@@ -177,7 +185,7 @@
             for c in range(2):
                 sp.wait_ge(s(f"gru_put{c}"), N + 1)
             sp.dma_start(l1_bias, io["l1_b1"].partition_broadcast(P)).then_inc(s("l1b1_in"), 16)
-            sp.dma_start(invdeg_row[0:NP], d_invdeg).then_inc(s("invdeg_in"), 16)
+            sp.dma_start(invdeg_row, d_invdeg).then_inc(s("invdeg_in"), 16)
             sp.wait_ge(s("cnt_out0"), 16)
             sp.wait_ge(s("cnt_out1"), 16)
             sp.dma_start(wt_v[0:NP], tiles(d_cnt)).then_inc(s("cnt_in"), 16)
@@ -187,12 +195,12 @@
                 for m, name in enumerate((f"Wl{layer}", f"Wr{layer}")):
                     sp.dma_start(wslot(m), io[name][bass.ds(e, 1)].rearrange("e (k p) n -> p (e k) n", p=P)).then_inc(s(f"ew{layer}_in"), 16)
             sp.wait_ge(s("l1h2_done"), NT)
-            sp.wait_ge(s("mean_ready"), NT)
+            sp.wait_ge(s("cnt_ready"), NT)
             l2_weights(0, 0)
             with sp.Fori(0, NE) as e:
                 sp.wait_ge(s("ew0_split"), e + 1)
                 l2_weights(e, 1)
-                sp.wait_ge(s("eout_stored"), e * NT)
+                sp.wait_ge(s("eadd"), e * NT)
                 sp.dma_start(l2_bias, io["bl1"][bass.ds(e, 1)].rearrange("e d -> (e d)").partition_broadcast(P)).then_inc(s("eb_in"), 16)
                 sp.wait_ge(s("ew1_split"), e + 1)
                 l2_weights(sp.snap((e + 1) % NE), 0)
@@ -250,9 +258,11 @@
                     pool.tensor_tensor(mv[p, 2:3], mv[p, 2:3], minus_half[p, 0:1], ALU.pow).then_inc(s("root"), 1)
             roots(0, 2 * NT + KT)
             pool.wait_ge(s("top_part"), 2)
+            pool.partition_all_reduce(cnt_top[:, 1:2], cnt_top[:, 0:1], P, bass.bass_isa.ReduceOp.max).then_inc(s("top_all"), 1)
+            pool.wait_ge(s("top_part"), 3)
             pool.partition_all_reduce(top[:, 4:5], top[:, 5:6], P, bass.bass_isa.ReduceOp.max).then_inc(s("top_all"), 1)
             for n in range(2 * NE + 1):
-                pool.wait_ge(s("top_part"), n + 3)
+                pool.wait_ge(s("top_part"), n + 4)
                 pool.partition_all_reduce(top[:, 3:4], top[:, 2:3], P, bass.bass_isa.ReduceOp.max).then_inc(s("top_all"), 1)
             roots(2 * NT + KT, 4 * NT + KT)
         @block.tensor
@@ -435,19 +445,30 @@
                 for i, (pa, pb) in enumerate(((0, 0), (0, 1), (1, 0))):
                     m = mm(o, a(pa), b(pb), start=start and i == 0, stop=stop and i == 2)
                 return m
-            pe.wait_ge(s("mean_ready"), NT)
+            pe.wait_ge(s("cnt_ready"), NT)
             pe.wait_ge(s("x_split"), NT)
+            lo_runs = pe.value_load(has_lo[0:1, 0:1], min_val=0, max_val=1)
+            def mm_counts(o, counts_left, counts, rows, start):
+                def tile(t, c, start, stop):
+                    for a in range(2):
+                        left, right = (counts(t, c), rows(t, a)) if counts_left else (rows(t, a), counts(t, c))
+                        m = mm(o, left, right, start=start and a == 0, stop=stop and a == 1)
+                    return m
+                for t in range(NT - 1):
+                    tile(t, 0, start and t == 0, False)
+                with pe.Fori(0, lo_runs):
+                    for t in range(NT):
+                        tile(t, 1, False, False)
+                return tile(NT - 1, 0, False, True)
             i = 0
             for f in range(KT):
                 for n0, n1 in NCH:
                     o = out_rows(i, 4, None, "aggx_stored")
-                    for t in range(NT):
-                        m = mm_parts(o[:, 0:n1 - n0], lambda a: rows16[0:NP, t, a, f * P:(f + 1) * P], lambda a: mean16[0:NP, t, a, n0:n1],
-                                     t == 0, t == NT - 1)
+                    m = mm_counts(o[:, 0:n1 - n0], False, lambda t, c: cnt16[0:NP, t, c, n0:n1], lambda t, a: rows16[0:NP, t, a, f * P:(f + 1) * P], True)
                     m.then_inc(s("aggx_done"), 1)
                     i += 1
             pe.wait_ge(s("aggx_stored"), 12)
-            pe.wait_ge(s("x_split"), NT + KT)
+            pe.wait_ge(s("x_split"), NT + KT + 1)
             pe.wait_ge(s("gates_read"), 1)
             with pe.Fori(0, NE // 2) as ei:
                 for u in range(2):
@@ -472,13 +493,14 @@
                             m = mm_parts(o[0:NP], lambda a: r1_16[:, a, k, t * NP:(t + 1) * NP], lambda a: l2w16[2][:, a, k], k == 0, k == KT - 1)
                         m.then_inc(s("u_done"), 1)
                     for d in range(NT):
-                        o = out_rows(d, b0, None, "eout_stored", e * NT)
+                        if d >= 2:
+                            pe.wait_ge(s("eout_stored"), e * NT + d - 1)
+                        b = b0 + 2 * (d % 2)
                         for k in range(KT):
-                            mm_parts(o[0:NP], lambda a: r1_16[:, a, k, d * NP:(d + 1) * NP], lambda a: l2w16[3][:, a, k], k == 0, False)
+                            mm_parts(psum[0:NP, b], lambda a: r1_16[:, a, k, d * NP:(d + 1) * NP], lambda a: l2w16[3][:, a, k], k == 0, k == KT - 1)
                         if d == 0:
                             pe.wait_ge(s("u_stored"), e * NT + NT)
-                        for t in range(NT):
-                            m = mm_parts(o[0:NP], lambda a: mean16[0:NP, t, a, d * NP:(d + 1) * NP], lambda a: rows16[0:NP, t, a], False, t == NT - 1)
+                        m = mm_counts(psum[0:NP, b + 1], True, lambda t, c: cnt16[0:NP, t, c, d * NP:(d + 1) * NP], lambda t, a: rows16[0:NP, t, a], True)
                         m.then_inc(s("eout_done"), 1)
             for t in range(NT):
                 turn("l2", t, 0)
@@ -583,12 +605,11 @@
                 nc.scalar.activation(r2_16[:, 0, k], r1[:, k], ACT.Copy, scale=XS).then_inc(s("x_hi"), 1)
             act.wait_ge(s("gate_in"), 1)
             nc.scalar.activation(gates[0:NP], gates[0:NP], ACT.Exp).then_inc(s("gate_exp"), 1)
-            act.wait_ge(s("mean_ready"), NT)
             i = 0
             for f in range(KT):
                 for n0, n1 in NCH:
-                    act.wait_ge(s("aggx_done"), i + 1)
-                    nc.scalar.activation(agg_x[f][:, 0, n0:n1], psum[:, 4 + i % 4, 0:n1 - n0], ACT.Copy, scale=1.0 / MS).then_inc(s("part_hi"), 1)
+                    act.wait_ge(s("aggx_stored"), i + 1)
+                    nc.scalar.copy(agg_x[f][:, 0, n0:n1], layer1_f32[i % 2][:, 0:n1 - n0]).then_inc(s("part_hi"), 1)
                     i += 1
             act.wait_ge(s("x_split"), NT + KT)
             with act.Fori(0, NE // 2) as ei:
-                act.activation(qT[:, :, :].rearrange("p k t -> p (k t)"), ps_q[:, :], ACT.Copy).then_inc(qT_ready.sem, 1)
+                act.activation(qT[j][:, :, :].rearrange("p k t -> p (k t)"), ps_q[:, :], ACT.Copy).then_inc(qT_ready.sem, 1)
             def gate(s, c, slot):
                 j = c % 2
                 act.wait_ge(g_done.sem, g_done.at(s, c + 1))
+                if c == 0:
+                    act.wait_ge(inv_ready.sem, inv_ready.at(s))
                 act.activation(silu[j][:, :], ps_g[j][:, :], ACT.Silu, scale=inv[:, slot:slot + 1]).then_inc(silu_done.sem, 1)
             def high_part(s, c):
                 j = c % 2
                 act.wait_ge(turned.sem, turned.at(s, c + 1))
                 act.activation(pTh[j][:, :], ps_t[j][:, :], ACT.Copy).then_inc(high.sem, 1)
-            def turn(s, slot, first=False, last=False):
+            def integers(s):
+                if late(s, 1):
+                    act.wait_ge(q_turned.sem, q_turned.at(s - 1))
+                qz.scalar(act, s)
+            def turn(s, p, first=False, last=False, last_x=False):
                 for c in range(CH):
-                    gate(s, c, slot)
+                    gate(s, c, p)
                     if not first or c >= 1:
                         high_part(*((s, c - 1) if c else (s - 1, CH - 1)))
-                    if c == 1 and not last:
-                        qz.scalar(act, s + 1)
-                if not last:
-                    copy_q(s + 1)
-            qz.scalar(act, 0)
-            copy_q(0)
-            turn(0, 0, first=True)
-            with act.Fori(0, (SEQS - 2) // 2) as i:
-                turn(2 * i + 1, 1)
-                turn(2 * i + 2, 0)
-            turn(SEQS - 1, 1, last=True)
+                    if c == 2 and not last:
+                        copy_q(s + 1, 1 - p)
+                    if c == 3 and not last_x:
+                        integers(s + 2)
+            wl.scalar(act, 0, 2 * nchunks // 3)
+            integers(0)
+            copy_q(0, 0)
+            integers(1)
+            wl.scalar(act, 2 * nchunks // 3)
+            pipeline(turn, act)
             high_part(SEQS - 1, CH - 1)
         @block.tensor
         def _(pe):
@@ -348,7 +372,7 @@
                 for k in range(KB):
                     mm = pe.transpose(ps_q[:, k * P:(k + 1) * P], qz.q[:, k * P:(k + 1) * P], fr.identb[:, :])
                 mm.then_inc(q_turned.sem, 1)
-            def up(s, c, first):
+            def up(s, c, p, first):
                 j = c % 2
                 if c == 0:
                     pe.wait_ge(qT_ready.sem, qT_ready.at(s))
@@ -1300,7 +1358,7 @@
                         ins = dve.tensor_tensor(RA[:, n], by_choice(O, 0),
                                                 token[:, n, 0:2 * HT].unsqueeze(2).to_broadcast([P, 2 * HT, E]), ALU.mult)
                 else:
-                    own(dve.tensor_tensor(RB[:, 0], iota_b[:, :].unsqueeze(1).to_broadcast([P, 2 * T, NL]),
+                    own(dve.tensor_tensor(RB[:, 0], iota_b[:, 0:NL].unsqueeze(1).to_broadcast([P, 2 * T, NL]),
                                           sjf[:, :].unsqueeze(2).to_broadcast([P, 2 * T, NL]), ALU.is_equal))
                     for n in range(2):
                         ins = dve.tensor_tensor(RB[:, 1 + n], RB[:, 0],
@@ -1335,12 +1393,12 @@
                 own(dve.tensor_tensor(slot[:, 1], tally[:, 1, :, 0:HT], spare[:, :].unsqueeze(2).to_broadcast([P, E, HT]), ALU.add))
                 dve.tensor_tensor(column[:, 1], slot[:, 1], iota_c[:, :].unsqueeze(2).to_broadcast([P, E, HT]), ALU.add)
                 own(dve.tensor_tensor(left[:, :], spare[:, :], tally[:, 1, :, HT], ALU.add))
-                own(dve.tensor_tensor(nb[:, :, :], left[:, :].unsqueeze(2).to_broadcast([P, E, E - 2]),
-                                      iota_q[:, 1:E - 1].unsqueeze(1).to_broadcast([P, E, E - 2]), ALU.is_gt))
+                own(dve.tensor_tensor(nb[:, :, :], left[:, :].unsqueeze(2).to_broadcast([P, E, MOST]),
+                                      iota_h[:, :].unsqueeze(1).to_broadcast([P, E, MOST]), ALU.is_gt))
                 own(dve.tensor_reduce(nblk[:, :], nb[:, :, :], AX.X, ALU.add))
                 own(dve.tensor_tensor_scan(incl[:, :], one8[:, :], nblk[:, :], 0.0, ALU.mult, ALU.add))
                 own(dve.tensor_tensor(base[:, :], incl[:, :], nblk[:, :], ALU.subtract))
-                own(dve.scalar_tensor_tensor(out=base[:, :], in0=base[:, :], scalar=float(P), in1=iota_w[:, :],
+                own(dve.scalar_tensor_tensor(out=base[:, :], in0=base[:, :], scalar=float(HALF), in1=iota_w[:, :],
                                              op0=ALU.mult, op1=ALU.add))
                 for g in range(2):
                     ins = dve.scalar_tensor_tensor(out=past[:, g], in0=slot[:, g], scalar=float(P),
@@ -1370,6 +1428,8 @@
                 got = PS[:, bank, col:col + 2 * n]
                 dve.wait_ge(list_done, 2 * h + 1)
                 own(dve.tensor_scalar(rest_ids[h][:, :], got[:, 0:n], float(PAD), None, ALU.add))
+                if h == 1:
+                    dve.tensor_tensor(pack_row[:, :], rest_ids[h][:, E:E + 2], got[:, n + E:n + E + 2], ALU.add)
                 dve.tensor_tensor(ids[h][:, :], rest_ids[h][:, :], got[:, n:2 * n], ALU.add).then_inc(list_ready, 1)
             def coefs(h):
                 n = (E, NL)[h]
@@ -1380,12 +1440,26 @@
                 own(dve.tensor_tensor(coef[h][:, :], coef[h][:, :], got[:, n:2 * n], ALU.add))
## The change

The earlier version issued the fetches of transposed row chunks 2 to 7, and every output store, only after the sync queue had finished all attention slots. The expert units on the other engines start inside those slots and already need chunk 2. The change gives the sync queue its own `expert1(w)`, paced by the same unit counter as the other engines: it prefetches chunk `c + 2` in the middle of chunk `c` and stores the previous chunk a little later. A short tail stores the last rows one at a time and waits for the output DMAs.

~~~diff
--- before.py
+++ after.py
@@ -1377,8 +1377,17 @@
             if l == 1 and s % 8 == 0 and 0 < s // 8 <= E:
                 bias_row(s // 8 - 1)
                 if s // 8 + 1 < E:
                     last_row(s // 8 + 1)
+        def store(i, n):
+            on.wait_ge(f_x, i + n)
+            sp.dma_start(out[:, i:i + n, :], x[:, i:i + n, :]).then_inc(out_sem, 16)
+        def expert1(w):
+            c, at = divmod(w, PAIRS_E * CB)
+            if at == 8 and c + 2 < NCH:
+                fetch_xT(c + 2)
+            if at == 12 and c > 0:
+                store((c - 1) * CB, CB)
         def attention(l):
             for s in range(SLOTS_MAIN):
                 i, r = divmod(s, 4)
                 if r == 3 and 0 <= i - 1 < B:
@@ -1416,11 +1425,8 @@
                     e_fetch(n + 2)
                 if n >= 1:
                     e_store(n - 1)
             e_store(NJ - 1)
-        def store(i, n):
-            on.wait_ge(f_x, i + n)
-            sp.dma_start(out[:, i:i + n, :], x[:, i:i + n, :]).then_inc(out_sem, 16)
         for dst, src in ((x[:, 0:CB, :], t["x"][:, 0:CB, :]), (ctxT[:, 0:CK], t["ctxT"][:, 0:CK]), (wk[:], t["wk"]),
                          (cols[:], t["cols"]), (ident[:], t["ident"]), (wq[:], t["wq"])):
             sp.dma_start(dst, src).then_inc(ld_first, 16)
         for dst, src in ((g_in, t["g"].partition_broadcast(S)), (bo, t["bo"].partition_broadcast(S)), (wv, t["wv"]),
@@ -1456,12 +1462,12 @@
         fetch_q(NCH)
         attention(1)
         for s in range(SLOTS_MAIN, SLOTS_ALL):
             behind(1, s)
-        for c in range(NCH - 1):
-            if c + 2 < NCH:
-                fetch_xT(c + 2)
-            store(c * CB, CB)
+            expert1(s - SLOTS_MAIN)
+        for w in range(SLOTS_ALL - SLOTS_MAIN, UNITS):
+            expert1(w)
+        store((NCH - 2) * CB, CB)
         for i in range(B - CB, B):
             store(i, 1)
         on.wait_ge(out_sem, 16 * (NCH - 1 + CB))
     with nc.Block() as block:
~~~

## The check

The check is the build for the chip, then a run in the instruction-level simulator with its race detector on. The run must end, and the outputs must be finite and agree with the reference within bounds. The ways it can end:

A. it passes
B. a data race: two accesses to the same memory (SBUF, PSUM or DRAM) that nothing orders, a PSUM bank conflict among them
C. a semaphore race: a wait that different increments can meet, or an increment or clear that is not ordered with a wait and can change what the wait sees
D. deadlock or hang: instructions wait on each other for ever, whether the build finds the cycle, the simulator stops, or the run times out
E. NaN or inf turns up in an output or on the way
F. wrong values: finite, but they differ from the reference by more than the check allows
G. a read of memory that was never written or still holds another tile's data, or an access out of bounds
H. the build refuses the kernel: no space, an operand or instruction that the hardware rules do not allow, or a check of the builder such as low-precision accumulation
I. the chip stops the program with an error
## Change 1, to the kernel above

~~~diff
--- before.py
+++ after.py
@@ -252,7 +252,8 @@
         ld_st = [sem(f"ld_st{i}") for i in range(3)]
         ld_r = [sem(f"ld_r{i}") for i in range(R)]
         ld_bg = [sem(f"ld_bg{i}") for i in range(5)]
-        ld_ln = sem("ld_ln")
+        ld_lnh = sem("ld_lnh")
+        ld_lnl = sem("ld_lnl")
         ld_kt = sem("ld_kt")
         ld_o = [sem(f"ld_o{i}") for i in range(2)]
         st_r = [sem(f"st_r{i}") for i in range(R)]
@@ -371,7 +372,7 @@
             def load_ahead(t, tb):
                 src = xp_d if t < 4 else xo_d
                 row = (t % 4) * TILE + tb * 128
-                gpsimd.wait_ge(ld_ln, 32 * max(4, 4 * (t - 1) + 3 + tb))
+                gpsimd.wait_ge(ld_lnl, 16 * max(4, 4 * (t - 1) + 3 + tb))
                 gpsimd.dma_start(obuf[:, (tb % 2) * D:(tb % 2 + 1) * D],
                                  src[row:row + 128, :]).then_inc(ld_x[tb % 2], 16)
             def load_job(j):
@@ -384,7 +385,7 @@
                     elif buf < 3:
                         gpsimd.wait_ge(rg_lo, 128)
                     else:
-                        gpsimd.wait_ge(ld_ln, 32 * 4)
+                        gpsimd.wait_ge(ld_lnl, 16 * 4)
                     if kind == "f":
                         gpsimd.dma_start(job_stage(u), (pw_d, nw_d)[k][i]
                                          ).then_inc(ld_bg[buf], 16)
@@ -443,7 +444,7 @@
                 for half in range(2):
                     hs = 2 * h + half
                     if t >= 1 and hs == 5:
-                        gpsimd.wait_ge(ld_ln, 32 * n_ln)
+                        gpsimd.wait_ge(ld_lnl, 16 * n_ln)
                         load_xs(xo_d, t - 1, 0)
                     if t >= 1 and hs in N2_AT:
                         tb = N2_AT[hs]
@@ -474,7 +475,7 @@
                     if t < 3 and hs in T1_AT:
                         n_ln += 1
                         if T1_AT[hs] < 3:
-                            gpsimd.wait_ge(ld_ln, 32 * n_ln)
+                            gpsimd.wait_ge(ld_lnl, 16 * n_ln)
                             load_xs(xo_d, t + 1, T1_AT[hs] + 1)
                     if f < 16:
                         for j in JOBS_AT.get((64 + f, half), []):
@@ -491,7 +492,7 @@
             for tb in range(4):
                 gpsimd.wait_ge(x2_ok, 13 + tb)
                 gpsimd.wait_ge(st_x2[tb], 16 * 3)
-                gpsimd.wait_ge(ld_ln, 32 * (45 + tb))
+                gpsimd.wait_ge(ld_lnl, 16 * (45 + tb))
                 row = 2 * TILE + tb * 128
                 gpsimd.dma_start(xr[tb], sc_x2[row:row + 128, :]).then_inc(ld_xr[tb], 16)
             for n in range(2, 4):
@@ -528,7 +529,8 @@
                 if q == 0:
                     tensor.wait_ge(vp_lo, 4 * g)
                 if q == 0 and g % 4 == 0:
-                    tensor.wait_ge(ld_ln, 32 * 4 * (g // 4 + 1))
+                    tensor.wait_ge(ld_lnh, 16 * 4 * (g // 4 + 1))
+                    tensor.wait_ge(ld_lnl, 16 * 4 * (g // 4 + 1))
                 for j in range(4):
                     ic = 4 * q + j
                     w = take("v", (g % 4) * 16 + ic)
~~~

————

» Task to complete
Your answer should be the exact lines above from the one with "0:1], min_val=0, max_val=1)" through the one with "-472,13 +493,14 @@", both included, and nothing besides.

» Task result
+            lo_runs = pe.value_load(has_lo[0:1, 0:1], min_val=0, max_val=1)
+            def mm_counts(o, counts_left, counts, rows, start):
+                def tile(t, c, start, stop):
+                    for a in range(2):
+                        left, right = (counts(t, c), rows(t, a)) if counts_left else (rows(t, a), counts(t, c))
+                        m = mm(o, left, right, start=start and a == 0, stop=stop and a == 1)
+                    return m
+                for t in range(NT - 1):
+                    tile(t, 0, start and t == 0, False)
+                with pe.Fori(0, lo_runs):
+                    for t in range(NT):
+                        tile(t, 1, False, False)
+                return tile(NT - 1, 0, False, True)
             i = 0
             for f in range(KT):
                 for n0, n1 in NCH:
                     o = out_rows(i, 4, None, "aggx_stored")
-                    for t in range(NT):
-                        m = mm_parts(o[:, 0:n1 - n0], lambda a: rows16[0:NP, t, a, f * P:(f + 1) * P], lambda a: mean16[0:NP, t, a, n0:n1],
-                                     t == 0, t == NT - 1)
+                    m = mm_counts(o[:, 0:n1 - n0], False, lambda t, c: cnt16[0:NP, t, c, n0:n1], lambda t, a: rows16[0:NP, t, a, f * P:(f + 1) * P], True)
                     m.then_inc(s("aggx_done"), 1)
                     i += 1
             pe.wait_ge(s("aggx_stored"), 12)
-            pe.wait_ge(s("x_split"), NT + KT)
+            pe.wait_ge(s("x_split"), NT + KT + 1)
             pe.wait_ge(s("gates_read"), 1)
             with pe.Fori(0, NE // 2) as ei:
                 for u in range(2):
@@ -472,13 +493,14 @@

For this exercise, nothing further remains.